Antes de creer en el movimiento “Otro Mundo Es Posible” yo andaba en la anarquía. Tenía sueños, grandes sueños y claro: la capucha (Ya sabes, esa prenda anti-reglas y anti-gobierno. La sudadera negra con capucha. Quien lee a Bakunin, se pone una capucha.)
La anarquía era lo mío. Le daba de cachetadas al Gobierno. Era yo una zona temporalmente autónoma conformada por un solo hombre.
Eventualmente, sin embargo, en una de esas protestas en donde volteábamos botes de basura y quemábamos madres en la calle, un foco se me apagó. Volteé a ver al tipo que estaba a mi lado (con piercings, su capucha negra anti-gobierno y olor notable) y le pregunté: “¿Aquí cual es exactamente nuestra estrategia para construir una mayoría progresiva que cambie el país?
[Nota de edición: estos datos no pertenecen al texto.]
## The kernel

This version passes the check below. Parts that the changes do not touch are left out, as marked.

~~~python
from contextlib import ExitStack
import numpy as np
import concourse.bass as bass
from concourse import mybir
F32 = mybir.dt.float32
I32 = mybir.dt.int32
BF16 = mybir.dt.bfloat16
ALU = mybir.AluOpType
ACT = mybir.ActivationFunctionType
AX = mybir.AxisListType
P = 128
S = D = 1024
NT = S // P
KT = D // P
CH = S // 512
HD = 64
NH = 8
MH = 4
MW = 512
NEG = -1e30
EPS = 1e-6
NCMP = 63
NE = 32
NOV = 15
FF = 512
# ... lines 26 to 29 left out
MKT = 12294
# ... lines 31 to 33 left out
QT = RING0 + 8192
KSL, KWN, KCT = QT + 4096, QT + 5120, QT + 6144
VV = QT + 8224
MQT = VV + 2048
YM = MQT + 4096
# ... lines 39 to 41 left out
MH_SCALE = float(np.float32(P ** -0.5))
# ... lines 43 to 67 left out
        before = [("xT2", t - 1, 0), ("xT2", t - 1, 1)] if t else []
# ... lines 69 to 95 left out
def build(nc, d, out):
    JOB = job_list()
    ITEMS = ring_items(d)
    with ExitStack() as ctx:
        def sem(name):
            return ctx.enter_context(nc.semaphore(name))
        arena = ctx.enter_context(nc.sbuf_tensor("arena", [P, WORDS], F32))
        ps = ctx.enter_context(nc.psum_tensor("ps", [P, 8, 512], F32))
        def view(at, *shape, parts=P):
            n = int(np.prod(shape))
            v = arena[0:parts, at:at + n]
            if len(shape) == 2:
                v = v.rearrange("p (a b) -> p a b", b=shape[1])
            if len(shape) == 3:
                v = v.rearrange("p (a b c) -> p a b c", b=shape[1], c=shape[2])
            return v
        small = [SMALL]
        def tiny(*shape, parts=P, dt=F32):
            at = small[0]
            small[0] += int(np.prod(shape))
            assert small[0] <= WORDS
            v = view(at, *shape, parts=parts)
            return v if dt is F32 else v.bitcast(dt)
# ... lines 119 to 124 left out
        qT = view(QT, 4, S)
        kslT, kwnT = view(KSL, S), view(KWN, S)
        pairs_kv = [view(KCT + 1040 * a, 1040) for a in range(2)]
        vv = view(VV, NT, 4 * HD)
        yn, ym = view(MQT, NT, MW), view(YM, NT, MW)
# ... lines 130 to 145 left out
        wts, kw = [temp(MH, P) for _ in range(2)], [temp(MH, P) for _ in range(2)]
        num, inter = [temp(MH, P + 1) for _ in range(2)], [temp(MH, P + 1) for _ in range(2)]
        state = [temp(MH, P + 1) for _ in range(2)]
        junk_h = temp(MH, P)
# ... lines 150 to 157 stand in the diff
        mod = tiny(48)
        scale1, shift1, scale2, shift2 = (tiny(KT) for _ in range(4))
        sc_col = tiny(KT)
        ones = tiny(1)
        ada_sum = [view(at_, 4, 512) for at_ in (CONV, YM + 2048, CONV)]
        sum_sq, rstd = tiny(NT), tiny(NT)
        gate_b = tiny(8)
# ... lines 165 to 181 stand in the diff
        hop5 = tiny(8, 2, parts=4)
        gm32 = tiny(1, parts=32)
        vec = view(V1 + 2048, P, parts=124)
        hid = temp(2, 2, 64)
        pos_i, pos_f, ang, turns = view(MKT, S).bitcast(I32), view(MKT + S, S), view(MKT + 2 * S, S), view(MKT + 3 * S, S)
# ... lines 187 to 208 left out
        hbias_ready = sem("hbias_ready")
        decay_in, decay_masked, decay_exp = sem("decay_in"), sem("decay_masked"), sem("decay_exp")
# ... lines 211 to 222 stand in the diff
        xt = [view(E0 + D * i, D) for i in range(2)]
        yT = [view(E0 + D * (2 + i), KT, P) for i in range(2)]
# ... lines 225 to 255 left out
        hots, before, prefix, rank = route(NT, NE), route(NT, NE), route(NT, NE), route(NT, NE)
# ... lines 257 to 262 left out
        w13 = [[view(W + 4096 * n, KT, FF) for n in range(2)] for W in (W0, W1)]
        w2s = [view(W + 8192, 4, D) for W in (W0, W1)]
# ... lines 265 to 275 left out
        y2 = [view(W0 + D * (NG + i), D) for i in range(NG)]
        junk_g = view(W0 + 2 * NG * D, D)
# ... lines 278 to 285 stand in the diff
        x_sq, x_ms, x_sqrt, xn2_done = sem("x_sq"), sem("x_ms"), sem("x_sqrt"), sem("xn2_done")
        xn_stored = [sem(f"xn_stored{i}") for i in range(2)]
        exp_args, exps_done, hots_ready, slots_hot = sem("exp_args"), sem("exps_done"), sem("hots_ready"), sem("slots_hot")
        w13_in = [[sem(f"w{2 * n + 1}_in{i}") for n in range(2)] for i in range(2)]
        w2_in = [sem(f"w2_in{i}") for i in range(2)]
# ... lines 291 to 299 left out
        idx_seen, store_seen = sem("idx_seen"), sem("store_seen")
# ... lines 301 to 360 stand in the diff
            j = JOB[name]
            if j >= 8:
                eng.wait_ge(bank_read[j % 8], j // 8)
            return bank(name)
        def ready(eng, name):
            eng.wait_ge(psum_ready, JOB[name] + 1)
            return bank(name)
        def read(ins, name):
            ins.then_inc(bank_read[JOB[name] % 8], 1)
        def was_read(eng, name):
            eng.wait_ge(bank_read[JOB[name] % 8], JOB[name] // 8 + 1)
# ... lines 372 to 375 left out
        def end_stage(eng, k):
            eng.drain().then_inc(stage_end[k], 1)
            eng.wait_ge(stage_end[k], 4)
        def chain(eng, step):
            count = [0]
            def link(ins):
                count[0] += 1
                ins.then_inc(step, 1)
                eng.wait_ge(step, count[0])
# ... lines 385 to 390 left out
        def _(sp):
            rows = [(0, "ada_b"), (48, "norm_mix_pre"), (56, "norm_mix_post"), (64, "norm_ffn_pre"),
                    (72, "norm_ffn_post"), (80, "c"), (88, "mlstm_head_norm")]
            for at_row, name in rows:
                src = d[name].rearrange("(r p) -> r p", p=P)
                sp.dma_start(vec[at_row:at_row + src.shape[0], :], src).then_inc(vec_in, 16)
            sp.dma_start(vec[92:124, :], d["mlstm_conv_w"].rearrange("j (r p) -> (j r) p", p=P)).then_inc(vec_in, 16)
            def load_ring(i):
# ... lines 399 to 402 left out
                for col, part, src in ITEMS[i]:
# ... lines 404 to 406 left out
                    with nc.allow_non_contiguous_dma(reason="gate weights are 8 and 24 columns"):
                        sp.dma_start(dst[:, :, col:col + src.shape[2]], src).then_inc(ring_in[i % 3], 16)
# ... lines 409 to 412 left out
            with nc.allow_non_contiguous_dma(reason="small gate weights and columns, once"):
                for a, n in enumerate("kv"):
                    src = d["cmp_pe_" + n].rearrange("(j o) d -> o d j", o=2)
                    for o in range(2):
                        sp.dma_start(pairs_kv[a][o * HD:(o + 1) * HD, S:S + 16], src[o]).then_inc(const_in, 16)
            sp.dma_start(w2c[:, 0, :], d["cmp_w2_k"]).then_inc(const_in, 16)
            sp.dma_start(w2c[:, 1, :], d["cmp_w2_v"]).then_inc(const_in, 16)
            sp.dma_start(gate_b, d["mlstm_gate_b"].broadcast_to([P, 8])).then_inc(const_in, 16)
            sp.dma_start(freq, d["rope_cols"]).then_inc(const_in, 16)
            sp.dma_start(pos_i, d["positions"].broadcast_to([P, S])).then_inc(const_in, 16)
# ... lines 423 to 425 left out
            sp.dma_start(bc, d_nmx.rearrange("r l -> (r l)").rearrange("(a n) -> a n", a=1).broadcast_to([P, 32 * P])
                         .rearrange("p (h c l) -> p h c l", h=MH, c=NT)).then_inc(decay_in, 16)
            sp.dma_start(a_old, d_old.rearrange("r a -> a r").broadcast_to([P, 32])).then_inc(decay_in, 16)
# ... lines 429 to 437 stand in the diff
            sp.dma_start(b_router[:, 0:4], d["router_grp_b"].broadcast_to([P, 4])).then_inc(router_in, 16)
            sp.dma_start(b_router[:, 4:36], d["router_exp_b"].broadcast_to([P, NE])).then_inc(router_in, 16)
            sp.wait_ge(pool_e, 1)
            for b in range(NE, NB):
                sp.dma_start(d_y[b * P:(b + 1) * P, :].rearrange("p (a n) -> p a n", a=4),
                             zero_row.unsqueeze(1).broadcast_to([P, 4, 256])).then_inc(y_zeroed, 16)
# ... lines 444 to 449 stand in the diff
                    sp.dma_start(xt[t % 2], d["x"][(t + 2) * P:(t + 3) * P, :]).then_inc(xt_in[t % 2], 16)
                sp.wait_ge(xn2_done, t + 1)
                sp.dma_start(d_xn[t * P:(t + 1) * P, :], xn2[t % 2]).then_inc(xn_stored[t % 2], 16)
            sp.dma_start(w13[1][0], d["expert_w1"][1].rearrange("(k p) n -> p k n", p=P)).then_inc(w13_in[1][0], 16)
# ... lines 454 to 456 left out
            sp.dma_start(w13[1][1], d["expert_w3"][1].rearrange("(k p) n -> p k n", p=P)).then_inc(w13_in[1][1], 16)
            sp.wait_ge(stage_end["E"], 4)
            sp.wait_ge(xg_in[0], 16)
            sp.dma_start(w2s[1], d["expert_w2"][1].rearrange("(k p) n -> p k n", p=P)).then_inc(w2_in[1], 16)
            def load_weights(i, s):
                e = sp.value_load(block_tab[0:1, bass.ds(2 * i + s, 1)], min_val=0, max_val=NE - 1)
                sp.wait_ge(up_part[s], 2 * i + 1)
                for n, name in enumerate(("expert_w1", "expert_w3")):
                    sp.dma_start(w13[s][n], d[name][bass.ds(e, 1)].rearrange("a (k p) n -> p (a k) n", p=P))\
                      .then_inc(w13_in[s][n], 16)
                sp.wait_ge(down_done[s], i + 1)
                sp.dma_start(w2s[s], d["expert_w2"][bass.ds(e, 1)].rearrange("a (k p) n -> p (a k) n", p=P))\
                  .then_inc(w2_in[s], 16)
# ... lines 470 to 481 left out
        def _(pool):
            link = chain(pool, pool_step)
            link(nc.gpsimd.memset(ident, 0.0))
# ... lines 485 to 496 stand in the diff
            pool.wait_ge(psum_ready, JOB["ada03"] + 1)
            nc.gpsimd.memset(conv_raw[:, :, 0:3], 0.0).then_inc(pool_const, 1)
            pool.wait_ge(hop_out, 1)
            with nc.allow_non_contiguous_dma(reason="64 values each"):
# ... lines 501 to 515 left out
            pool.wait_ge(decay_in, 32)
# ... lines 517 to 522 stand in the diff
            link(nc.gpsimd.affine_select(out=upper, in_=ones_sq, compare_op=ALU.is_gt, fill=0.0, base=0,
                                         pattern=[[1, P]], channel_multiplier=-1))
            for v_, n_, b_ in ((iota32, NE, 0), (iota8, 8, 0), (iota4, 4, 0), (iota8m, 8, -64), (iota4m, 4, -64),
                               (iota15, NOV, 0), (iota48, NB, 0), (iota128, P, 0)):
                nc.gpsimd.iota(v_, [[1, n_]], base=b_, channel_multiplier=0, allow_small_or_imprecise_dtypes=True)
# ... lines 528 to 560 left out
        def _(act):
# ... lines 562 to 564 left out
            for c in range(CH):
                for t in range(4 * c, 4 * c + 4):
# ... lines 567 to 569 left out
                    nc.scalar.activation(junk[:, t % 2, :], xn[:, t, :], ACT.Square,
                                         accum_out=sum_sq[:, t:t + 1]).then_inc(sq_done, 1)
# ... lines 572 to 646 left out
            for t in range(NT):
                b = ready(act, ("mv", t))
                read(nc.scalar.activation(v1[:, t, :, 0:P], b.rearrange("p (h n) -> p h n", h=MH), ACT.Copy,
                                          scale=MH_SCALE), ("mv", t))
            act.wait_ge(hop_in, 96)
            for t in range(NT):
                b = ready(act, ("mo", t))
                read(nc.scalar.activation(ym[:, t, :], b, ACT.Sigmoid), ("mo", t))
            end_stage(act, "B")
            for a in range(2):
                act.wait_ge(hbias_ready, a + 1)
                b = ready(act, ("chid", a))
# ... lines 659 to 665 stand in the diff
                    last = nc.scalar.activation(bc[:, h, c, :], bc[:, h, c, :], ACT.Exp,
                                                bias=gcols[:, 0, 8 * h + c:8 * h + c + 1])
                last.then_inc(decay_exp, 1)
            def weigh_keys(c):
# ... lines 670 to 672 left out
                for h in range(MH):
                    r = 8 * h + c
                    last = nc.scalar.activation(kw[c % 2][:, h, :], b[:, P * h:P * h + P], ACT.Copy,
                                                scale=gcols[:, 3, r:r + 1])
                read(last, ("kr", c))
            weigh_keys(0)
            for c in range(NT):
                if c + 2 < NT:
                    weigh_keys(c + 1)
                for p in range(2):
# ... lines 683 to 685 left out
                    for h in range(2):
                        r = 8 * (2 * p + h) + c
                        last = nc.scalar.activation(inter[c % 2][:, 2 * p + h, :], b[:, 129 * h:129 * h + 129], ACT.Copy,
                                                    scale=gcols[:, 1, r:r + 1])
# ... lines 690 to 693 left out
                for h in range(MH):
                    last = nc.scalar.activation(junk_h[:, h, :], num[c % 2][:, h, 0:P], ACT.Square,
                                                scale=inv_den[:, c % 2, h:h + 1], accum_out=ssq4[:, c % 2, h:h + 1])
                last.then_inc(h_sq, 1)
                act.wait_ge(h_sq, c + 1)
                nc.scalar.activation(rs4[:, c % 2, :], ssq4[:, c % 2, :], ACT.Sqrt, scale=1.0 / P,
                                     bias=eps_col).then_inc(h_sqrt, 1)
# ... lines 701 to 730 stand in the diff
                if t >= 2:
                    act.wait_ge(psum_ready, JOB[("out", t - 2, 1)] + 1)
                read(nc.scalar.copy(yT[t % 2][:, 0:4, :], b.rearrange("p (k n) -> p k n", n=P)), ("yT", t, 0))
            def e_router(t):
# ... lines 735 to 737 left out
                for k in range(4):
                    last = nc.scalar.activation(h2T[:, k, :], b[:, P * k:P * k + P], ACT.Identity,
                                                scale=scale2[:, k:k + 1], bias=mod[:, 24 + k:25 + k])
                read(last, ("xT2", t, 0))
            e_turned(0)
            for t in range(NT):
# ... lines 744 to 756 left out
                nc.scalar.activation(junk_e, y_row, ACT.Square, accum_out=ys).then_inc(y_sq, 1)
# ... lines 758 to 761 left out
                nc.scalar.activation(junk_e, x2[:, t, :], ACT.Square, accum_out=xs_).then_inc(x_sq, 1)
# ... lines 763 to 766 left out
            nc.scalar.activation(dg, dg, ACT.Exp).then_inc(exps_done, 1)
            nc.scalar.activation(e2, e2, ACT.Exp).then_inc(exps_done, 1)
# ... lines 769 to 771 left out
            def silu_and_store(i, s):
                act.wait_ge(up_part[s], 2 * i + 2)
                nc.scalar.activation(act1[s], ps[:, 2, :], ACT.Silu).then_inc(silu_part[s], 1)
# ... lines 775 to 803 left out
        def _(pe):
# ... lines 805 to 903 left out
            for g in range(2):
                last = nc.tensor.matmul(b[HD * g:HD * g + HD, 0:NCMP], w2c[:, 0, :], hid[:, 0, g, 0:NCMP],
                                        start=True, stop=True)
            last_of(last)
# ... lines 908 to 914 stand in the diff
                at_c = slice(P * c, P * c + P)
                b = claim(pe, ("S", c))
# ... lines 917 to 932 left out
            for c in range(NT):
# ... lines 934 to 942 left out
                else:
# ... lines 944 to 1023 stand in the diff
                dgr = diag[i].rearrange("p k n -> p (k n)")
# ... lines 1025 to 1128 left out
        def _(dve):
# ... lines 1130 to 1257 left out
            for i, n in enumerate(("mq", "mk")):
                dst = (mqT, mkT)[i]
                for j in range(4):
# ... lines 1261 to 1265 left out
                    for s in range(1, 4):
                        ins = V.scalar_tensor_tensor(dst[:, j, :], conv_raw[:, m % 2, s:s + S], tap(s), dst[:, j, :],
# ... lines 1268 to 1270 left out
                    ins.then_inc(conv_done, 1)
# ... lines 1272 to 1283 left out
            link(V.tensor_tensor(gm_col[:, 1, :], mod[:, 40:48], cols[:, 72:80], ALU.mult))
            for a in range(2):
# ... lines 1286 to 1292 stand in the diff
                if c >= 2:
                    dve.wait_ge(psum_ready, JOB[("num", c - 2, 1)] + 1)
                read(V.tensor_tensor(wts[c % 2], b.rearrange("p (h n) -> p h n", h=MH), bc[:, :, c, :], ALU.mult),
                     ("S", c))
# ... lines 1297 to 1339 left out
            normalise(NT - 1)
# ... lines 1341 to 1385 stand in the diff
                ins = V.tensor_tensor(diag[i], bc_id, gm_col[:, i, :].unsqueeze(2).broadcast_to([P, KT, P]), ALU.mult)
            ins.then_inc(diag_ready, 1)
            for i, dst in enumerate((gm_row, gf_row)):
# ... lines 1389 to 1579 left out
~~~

Y se me quedó viendo con esos ojos fieros, de poseído, como si pudiera ver en su mente la utopía anarquista de comunidades libres en todo el país y gritando me dijo:
-Quema la bandera! Nunca! Nunca te bañes! Viste siempre de negro!-¿Realmente es eso una estrategia viable? ¿Por que andas en este desmadre?-Porque odio a mi papá!
Con eso bastó para olvidarme de la anarquía.
De más chavo soñaba con la aventura. Veía los documentales de Jacques Cousteau con mi papá y me dormía bien tarde llenando cuadernos y cuadernos con dibujos de submarinos, aviones y barcos, todas las herramientas necesarias para ser un buen explorador. Mi padre me decía que, algún día, yo también podría viajar como Cousteau y descubriría los secretos del mundo. Hoy tengo 28 años...Y ESTOY ATRAPADO.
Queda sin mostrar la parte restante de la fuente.